Brian leads design and development of a Master Data Management (MDM) solution for the Health Market industry. The solution runs on a Big Data platform powered by Cassandra. Brian recently contributed a Refcard on Cassandra to DZone.
DZone: What do you see as the elements of a Big Data Platform?
Brian: Big Data means different things to different people. For me, there are three dimensions. Sometimes Big Data relates to the shear volume of data. Often the data has grown large enough to require a distributed storage mechanism. For others, Big Data relates to processing time. The velocity at which the system needs to operate mandates distributed processing. Yet others, relate Big Data to the flexibility to accommodate a variety of data. A complete Big Data platform addresses all three of these dimensions.
DZone: Why did you select Cassandra?
Brian: We need to support both variety and velocity. Our system processes data from thousands of disparate sources. Each source can have a different schema that can change over time. Applying fuzzy matching to connect entities across those sources, consolidating the information and producing analytics requires a tremendous amount of processing time. Even though almost all of the NoSQL databases support the variety of data in our sources, Cassandra (and Datastax Enterprise), with Hadoop tightly integrated, seemed to best support the distributed processing we required.
DZone: Specifically, how did you setup the distributed processing?
Brian: Initially we explored a Datastax Enterprise-like solution, where we configured Hadoop on each node that ran Cassandra. This collocated the processing with the data on which it operated. We ran Map/Reduce jobs across the cluster analyzing the data in batches as it changed. This sufficed, but we were striving to react in near real-time.
We switched from Hadoop to Storm as our processing engine. We built and open-sourced a bolt that enables writes to Cassandra from a Storm Topology. Similar to Hadoop, we ran Storm on each Cassandra node. This allowed us to distribute the processing, but eliminated the need to batch process everything. Instead, we could react to changes in near real-time.
DZone: What about reporting on Big Data?
Brian: We evaluated many of the new reporting solutions that claim Big Data support, but we found that many of them relied on batch processing under the hood. Given our desire to react in near real-time, that wasn't going to cut it. Additionally, we wanted support for ad hoc queries, not just canned reports. It seems relational databases still have a leg up in this arena. To achieve what we needed, we decided to keep our tried-and-true relational databases in our Big Data platform.

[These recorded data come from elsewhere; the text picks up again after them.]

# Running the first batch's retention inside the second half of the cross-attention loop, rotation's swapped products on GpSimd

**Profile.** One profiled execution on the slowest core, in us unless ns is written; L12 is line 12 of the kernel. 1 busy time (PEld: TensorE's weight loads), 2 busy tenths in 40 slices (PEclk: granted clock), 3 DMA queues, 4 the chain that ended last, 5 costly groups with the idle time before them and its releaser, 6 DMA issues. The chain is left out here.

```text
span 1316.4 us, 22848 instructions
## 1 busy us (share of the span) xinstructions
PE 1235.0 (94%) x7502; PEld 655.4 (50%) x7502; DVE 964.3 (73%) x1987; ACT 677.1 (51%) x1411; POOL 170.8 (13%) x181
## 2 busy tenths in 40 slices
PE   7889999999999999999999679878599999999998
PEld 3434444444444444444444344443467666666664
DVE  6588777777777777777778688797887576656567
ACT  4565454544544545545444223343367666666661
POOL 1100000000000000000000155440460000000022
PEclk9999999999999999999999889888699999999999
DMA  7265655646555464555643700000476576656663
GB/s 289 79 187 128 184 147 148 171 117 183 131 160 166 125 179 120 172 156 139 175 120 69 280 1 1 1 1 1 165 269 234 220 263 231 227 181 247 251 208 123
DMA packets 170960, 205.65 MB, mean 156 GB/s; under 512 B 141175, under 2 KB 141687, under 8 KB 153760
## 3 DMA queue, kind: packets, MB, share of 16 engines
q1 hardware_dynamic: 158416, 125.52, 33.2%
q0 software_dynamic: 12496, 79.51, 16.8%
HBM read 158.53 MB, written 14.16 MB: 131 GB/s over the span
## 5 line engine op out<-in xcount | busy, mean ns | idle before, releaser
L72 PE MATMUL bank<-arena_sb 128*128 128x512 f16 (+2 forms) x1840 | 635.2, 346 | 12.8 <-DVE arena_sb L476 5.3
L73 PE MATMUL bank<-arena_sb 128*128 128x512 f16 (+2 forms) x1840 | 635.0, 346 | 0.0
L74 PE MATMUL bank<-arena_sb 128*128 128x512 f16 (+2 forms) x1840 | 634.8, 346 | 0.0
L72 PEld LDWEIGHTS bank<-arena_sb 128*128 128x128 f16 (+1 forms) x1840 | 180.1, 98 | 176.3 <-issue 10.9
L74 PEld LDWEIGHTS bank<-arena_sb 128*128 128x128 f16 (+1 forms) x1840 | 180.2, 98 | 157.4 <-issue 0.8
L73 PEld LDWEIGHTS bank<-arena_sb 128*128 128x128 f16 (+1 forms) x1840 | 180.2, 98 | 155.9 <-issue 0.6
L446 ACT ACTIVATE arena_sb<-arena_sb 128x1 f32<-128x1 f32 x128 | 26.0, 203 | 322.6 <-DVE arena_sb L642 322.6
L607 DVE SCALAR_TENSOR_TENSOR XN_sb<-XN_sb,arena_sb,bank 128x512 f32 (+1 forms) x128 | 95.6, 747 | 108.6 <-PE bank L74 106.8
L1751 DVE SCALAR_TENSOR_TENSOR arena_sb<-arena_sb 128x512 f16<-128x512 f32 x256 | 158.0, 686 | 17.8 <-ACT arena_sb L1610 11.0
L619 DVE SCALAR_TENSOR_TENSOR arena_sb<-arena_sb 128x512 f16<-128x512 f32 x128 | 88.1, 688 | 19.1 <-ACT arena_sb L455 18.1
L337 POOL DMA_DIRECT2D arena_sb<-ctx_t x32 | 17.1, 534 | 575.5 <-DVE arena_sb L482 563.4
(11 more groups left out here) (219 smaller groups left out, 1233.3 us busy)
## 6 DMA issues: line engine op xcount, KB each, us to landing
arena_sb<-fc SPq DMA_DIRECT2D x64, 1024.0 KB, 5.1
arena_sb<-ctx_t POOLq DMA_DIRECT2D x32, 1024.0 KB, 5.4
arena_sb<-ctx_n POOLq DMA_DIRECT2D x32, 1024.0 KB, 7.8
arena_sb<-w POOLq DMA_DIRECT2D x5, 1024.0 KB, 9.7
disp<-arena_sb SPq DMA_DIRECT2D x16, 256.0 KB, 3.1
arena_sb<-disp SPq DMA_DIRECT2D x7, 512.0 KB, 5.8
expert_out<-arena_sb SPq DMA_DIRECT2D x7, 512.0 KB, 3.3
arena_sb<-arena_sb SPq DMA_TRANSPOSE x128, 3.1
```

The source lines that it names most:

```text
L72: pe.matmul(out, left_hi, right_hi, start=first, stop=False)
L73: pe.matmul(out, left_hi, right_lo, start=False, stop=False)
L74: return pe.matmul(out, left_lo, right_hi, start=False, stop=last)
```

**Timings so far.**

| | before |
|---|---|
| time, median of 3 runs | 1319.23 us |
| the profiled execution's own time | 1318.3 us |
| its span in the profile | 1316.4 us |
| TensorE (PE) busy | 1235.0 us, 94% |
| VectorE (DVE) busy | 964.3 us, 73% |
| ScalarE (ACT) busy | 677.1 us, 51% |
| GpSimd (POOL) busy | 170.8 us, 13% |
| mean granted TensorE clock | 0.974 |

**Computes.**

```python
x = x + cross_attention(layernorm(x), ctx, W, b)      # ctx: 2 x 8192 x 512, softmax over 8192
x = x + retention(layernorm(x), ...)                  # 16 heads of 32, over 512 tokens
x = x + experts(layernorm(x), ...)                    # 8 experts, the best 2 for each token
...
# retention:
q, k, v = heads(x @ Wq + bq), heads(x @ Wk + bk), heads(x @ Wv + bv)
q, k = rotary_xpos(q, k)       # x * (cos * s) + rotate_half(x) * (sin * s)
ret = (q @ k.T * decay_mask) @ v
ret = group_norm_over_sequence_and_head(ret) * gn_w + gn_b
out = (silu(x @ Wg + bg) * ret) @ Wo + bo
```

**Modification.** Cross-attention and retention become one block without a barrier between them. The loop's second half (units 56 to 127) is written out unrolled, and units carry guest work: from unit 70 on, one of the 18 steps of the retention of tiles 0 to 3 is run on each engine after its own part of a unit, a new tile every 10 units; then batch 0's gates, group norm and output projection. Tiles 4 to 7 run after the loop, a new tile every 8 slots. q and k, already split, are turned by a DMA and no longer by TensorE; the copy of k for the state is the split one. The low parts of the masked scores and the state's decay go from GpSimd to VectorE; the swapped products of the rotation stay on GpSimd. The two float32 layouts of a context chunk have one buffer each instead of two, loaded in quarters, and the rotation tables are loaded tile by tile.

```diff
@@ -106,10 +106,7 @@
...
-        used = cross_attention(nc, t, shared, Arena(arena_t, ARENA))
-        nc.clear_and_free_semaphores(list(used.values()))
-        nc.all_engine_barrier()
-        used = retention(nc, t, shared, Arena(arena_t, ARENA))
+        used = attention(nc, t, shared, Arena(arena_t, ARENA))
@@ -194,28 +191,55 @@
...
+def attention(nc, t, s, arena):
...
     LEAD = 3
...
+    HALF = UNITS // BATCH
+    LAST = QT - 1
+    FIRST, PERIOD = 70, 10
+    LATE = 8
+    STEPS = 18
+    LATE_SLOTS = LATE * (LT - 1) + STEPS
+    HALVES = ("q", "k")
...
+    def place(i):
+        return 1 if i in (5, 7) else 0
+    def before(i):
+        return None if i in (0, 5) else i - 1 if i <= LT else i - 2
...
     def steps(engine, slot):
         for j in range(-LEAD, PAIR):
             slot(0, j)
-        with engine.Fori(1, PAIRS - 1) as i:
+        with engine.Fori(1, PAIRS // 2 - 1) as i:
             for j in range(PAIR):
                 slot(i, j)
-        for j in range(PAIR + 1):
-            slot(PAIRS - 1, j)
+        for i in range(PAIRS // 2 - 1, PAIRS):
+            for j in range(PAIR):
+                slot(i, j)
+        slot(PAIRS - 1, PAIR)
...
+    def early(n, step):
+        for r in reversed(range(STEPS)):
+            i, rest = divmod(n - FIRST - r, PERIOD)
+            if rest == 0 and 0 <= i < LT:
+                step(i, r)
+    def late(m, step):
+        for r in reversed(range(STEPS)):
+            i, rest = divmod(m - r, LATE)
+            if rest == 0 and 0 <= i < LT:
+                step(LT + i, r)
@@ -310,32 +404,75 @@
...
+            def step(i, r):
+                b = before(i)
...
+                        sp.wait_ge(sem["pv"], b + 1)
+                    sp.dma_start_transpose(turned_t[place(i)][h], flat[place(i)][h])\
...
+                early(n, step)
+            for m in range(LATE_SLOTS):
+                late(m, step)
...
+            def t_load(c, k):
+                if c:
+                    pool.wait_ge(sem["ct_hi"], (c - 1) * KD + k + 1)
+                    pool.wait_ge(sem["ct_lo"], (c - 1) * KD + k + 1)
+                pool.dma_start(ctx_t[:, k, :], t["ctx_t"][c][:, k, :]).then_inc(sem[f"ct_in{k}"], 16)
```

To loop them in, we extended Cassandra with support for triggers. Using triggers, we could react to changes in Cassandra, reflecting the data in the relational database, without altering the client code. Essentially, this allowed us to support ad hoc queries and report on data in Cassandra.
DZone: Did you have to integrate with any other persistence systems?
Brian: Yes. I think Polyglot persistence is becoming the norm. For us, it is no different. We need to be able to search unstructured data in our Big Data platform. For this, we again leveraged triggers to index the data in Cassandra with SOLR. It is still very much a work in progress, but we expect to use this same pattern to integrate with other persistence mechanisms such as Neo4j.
Also, to ease the integration of Cassandra into our Polyglot persistence architecture, we implemented Virgil, a REST layer for Cassandra. The REST layer allowed us to integrate Cassandra using the same approach we used for the other persistence layers. SOLR and Neo4j both use REST. With Virgil, we could use REST with Cassandra too.
DZone: Any challenges in deploying and operating a Big Data platform?
Brian: Cassandra is remarkably easy to setup and administer. This weighed heavily into our decision to use Cassandra. Even in its simplicity however, we paid careful attention to Devops along the way. We took advantage of the tooling and educational courses that Datastax provides. Additionally, we made sure our deployment was automated entirely using Puppet. In Cassandra, configuration (e.g. consistency-levels) is critical to both the infrastructure and the application. Having puppet scripts allowed us to provision environments rapidly, and allowed development and IT to co-develop the configuration across those environments.
DZone: We noticed a shift in terminology used by Cassandra for its data model, any comment?
Brian: Cassandra has used its own terminology for structures in its data model. Specifically, Cassandra uses the terms keyspace and column family to represent constructs similar to the well-known concepts of schema and table respectively. This steepened the learning curve for people transitioning from other systems. To lower that curve, the community decided to change the terminology. It will take a while for all the touch-points to catch up (client APIs, tools, etc.), but in the end it makes sense to align terminology. It makes Cassandra more SQL-friendly and paves the way for easier assimilation into the broader ecosystem of data management tools (ETL, BI, etc).
DZone: Thanks for taking the time, Brian.
Brian: My pleasure DZone, enjoy the RefCard.